“Employees are our greatest asset” has become such a hollow phrase, any marketing department still including this language in its company’s promotional materials should be ashamed.
As someone once said to me, “However, unfortunate, the bigger reality [is] … employees are an expendable resource.”
Now, I had to think about this statement for a while, because — could this really be true? Can people be expendable? Or is that just a convenient lie we tell ourselves to justify treating them as though they were?
How did we get here?
Then I looked up the definition of the word on freedictionary.com and had to admit that yes, human beings are expendable.
ex-pend-a-ble. Open to sacrifice in the interests of gaining an objective, especially a military one.
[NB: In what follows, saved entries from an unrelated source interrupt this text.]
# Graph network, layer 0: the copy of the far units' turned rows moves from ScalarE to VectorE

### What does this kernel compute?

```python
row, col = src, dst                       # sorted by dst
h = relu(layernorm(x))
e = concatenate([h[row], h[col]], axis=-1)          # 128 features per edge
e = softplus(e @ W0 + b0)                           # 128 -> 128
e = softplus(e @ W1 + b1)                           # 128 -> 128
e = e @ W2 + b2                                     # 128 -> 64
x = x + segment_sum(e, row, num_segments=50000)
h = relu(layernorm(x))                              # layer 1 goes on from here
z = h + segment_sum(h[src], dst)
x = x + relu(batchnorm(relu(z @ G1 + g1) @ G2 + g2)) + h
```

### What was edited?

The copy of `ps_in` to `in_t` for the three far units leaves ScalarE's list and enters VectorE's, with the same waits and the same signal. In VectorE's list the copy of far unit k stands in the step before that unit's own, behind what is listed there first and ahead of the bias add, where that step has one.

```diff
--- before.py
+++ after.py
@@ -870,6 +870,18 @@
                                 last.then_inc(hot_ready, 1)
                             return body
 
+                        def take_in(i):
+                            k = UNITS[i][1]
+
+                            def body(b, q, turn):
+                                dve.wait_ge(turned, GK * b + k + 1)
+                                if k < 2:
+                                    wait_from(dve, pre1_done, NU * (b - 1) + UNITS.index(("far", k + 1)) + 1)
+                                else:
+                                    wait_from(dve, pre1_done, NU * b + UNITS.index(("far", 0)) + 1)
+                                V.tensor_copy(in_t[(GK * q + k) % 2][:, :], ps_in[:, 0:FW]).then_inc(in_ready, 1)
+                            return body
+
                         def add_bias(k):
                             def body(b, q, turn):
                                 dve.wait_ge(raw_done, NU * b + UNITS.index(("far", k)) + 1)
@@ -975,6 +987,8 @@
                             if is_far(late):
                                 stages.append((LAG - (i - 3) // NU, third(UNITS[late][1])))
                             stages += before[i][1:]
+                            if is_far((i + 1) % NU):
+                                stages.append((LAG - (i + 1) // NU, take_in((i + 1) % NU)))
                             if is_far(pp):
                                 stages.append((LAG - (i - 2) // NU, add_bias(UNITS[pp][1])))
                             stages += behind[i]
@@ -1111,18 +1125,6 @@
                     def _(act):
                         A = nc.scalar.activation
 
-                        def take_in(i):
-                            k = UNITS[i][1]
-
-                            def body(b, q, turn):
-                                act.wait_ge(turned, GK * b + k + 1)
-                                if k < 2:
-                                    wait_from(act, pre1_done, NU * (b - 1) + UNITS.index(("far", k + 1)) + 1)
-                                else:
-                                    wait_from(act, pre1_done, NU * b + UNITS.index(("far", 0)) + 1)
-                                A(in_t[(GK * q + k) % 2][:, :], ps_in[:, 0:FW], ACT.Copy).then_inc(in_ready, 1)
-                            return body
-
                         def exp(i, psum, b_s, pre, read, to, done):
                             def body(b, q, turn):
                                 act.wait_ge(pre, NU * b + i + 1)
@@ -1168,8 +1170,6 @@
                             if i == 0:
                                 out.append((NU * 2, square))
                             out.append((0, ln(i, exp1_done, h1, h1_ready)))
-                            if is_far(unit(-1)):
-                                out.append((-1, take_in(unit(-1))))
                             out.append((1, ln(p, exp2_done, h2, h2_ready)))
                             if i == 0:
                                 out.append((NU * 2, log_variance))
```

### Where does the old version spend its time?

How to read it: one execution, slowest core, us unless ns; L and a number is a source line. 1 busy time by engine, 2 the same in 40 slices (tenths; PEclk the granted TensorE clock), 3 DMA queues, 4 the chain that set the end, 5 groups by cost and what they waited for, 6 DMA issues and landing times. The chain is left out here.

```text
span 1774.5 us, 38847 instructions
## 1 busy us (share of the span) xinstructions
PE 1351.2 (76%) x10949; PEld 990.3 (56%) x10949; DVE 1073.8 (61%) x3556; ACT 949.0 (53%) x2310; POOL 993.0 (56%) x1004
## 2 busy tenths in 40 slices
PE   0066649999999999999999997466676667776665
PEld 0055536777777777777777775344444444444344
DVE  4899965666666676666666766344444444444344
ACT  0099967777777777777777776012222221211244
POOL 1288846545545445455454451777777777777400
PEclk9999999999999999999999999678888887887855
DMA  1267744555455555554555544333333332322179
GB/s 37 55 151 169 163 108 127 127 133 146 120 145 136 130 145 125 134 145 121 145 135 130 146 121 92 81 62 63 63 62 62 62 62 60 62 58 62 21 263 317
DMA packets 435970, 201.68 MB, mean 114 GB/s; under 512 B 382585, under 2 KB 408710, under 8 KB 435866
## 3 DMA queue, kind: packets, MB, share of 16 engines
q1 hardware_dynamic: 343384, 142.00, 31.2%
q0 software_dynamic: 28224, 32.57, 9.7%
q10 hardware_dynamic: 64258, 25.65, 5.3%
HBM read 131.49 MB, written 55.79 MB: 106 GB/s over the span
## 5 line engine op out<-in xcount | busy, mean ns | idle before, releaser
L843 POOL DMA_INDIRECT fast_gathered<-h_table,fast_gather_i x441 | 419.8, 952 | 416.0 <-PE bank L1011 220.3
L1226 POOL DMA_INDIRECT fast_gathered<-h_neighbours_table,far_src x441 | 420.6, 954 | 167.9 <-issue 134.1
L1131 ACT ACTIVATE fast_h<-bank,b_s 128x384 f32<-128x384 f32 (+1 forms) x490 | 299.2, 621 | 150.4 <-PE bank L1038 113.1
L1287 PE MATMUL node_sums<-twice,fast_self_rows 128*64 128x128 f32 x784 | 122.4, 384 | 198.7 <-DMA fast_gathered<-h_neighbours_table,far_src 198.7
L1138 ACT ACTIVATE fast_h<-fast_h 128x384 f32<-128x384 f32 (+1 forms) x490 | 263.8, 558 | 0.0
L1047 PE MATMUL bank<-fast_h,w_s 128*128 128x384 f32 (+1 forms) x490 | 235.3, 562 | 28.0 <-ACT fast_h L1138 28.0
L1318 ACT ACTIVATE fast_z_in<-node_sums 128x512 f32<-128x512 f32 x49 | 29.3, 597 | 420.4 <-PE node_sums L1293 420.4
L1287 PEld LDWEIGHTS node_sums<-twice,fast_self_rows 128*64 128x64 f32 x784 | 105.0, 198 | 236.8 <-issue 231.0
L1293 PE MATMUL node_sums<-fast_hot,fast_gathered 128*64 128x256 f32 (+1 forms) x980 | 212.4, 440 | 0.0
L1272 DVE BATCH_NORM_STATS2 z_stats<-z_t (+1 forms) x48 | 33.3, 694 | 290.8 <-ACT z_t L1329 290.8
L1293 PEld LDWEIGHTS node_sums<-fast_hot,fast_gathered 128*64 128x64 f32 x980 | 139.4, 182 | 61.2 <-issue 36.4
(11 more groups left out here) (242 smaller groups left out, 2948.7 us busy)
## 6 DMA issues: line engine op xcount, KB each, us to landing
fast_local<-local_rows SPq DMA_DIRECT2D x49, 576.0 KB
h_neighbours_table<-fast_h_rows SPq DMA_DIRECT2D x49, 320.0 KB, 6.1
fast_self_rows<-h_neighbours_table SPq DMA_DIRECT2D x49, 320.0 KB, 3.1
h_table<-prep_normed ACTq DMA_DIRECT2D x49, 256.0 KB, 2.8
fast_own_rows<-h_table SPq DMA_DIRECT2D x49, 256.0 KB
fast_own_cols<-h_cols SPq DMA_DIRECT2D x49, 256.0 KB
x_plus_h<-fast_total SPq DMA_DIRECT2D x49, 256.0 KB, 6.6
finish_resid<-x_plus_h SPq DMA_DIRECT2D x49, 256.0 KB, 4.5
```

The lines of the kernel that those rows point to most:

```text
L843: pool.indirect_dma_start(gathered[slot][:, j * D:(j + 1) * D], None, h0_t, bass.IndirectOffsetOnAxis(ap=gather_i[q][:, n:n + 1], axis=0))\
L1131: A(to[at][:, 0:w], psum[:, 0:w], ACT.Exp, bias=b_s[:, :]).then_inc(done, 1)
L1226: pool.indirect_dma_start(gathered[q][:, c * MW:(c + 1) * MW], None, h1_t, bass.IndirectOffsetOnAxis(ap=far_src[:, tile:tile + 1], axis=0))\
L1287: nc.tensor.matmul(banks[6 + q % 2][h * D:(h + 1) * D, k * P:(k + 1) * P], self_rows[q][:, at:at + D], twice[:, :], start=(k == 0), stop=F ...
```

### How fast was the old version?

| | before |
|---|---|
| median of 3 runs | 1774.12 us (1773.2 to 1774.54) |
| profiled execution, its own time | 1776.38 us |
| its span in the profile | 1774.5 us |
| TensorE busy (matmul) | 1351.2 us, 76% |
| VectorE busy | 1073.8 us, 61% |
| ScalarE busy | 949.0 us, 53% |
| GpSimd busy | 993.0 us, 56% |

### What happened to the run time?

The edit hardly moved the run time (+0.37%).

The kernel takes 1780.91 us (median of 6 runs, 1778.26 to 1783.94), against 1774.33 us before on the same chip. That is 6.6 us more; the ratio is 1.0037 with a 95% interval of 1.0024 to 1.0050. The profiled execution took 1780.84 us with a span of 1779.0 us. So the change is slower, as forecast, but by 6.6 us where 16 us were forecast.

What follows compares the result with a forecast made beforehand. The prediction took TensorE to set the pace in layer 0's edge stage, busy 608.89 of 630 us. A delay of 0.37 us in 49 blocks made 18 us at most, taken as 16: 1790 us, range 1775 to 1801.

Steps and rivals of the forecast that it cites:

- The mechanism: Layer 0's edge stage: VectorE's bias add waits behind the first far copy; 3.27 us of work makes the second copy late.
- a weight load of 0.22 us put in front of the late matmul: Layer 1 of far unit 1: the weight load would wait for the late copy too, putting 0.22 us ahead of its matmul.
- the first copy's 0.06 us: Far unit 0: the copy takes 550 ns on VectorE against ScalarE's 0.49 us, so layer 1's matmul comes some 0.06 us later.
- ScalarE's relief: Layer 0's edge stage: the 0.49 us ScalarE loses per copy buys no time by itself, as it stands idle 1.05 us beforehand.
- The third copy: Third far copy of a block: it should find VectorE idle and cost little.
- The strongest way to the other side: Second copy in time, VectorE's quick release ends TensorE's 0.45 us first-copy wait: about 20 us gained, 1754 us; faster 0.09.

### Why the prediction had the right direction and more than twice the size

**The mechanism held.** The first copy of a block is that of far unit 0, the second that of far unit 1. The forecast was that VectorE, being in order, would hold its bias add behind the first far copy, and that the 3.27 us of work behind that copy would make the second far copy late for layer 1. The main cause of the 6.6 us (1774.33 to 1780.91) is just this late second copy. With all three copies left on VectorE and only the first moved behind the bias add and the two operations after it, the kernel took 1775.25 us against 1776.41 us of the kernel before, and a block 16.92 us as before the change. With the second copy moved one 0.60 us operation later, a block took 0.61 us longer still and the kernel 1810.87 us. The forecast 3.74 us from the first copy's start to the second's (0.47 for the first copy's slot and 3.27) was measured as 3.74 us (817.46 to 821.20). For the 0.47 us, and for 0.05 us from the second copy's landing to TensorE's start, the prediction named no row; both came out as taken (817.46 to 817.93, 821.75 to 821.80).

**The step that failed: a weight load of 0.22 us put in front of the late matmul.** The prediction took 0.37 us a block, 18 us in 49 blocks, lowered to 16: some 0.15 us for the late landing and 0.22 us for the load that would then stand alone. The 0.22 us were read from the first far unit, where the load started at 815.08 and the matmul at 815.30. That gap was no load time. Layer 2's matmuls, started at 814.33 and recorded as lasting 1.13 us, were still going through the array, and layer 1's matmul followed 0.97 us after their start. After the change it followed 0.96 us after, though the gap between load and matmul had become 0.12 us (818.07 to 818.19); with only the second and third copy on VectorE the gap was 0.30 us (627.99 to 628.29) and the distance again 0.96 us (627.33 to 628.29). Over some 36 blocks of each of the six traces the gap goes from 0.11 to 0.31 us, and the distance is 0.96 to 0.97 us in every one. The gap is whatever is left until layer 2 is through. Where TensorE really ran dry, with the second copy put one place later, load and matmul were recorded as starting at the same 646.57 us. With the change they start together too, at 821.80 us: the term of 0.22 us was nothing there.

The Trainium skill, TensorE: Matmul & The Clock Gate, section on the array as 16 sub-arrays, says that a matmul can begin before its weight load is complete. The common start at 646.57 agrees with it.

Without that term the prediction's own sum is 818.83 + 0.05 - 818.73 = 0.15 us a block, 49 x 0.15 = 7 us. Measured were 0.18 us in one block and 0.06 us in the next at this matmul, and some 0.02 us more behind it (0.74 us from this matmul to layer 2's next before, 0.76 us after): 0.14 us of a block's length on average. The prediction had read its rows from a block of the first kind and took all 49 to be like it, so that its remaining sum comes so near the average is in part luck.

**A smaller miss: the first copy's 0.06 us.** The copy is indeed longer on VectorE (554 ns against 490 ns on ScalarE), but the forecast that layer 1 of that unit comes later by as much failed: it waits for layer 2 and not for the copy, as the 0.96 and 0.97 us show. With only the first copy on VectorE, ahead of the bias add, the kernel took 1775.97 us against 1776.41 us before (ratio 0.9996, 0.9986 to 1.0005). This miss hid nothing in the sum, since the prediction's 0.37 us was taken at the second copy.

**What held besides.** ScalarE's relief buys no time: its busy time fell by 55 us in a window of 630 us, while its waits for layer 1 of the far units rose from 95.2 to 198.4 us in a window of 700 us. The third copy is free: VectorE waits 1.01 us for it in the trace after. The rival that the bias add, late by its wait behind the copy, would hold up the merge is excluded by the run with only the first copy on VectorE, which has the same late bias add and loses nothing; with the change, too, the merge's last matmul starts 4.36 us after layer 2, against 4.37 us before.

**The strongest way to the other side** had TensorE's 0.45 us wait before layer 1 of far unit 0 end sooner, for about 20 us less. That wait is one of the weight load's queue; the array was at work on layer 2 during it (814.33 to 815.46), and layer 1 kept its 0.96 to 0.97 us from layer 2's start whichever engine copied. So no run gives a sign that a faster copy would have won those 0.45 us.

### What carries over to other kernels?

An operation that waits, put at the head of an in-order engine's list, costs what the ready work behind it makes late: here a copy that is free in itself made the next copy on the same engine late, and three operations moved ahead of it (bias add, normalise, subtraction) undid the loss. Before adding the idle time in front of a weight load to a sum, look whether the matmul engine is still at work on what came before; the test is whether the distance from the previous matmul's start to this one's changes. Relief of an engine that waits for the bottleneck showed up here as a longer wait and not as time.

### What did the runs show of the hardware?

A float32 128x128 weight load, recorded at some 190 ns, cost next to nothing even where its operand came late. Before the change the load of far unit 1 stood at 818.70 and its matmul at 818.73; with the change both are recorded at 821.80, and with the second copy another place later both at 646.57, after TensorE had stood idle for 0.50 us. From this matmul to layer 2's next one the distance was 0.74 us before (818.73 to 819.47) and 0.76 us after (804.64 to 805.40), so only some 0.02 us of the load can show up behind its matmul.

But my next question was, “How the hell did we get here?”
And it turns out I’m not the only one who’s ever wondered about that.
The Never-Never Girl
Have you ever heard of the “Never-Never Girl?”
She’s the invention of an 1970’s advertisement extolling the benefits of temporary workers. The “Never-Never Girl” never asks for a vacation, never asks for a raise, and never costs an employer in fringe benefits.
In addition, she “Never costs you a dime for slack time. When the workload drops, you drop her.”
In The Rise of the Permanent Temp Economy, sociology professor Erin Hatton argues that the “evangelizing of the temp industry,” deserves a big part of the blame for the modern-day idea that employees are a profit-eating burden from which employers need relief.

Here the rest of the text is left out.